Many of us consider buying a car loan when considering buying a new or used car. It is an ideal solution for those who do not have enough funds to independently finalize the transaction, and want to buy their dream four wheels. What does it take to get a car loan? About this in today’s article.
The basis for approval of the loan is the assessment of credit history and repayment capability. Credit history is based on data collected by credit bureaus. This information applies to our personal data, payment of bills, repayment of loans taken, possible lawsuits or employment. It is on their basis that we get an assessment of creditworthiness, i.e. credit score. Due to the fact that the offices have different evaluation systems, the assessments are not always identical. In practice, financial institutions divide clients into several groups. People with the best credit history (above 750 points) can get a loan for as low as possible. Such a person usually has to have credit cards, own home and a well-paid, permanent job. People with worse credit history (around 650-700 points), but with a steady job with documented income, will receive a loan, but they will usually have to pay a minimum of 10%. the value of the car. In the case of such people, the interest rate will be higher by 0.5-1 percent. in comparison with persons qualifying for the first group. In a more difficult situation are those who have never received any loans and can not document their income. In such cases, the bank often requests the signature of a guarantor, i.e. a person with a more stable credit history. A higher first payment, sometimes up to 25%, is also required. the value of the car, and the interest rate is usually higher by 2-3 percent. People with a bad credit history (below 600 points) often can not count on a low-interest loan. Ordinary banks in this situation do not give credit and the only option is to use the loan offered by the showroom or by credit companies specializing in such loans, usually at a very high percentage. Usually, the seller assumes responsibility for arranging the loan. If we buy a new car, this form is usually sufficient.

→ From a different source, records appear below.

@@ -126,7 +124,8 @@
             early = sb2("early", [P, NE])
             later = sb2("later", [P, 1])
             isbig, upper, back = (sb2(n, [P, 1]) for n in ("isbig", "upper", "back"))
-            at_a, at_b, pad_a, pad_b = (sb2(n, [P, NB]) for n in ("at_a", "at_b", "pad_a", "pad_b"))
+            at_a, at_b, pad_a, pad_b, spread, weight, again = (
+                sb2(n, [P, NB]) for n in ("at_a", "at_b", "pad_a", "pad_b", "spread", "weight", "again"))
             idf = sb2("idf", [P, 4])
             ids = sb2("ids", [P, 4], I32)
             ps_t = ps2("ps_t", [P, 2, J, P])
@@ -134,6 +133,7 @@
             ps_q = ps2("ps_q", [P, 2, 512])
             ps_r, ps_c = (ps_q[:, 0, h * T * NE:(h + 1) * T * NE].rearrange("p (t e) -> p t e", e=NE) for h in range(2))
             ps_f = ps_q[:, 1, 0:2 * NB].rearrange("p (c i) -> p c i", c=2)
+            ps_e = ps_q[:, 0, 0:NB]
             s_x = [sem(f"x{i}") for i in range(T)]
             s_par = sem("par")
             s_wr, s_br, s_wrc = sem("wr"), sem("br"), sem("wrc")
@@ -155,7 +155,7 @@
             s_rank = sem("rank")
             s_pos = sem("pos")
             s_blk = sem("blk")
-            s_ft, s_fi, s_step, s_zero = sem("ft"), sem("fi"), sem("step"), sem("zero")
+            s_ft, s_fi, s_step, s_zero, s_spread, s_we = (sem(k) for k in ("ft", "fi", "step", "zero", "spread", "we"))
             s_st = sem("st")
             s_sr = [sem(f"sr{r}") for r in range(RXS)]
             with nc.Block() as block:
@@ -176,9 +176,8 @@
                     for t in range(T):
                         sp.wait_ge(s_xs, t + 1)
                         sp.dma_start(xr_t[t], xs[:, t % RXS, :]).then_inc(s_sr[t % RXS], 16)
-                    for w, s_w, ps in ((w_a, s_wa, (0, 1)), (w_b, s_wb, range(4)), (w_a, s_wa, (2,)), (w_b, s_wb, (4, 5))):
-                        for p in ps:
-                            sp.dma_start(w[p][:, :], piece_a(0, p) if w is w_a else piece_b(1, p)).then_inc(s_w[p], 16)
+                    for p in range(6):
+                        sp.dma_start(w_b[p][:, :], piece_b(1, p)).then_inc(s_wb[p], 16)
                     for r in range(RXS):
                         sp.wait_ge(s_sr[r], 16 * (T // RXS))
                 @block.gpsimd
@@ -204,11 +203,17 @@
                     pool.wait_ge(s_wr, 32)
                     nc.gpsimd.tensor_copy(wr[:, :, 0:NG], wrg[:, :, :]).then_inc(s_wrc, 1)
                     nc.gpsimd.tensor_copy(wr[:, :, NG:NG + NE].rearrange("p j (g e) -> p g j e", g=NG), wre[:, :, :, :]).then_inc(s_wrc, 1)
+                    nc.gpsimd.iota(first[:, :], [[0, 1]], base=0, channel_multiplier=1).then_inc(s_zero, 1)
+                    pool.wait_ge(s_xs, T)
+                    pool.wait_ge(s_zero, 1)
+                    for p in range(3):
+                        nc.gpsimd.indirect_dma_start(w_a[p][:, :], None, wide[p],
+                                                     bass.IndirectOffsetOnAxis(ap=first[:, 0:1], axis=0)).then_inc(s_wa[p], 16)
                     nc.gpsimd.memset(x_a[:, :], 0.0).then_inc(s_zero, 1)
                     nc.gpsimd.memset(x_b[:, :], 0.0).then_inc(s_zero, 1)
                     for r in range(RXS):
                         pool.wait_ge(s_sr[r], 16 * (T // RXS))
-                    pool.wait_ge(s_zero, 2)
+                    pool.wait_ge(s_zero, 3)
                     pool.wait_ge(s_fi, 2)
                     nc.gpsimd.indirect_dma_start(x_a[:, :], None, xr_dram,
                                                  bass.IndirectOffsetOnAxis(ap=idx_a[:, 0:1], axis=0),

What should you remember when deciding on a loan? Above all, it’s about repaying it on time. In general, loans have a period of unpunished delay, usually 10 days. After this period, fines are added, and if the delay is more than one month, it is reported to institutions that assess our credit, which affects the assessment of our ability to incur liabilities in the future. Remember that if we do not pay the car for about three months, one day it can be taken by the bank without notice. Recovering such a car is very expensive, and sometimes even impossible. Most states have exact regulations that regulate such situations. Therefore, if we can not cope with the timely repayment of installments, it is better to ask the bank with a request to postpone the repayment date. If we can convincingly explain our financial problems and show good will in the will to overcome them, the bank will most often take into account our request.
Remember that when deciding on a car loan, we also agree to the repayment security set by the bank. They concern, among others required insurance. The first and basic principle applicable when purchasing a car for a loan is the fact that the bank will require full insurance from us. Without it – in a situation where, for example, a car is stolen – we would be left without a car, and the bank would still expect us to repay our liabilities.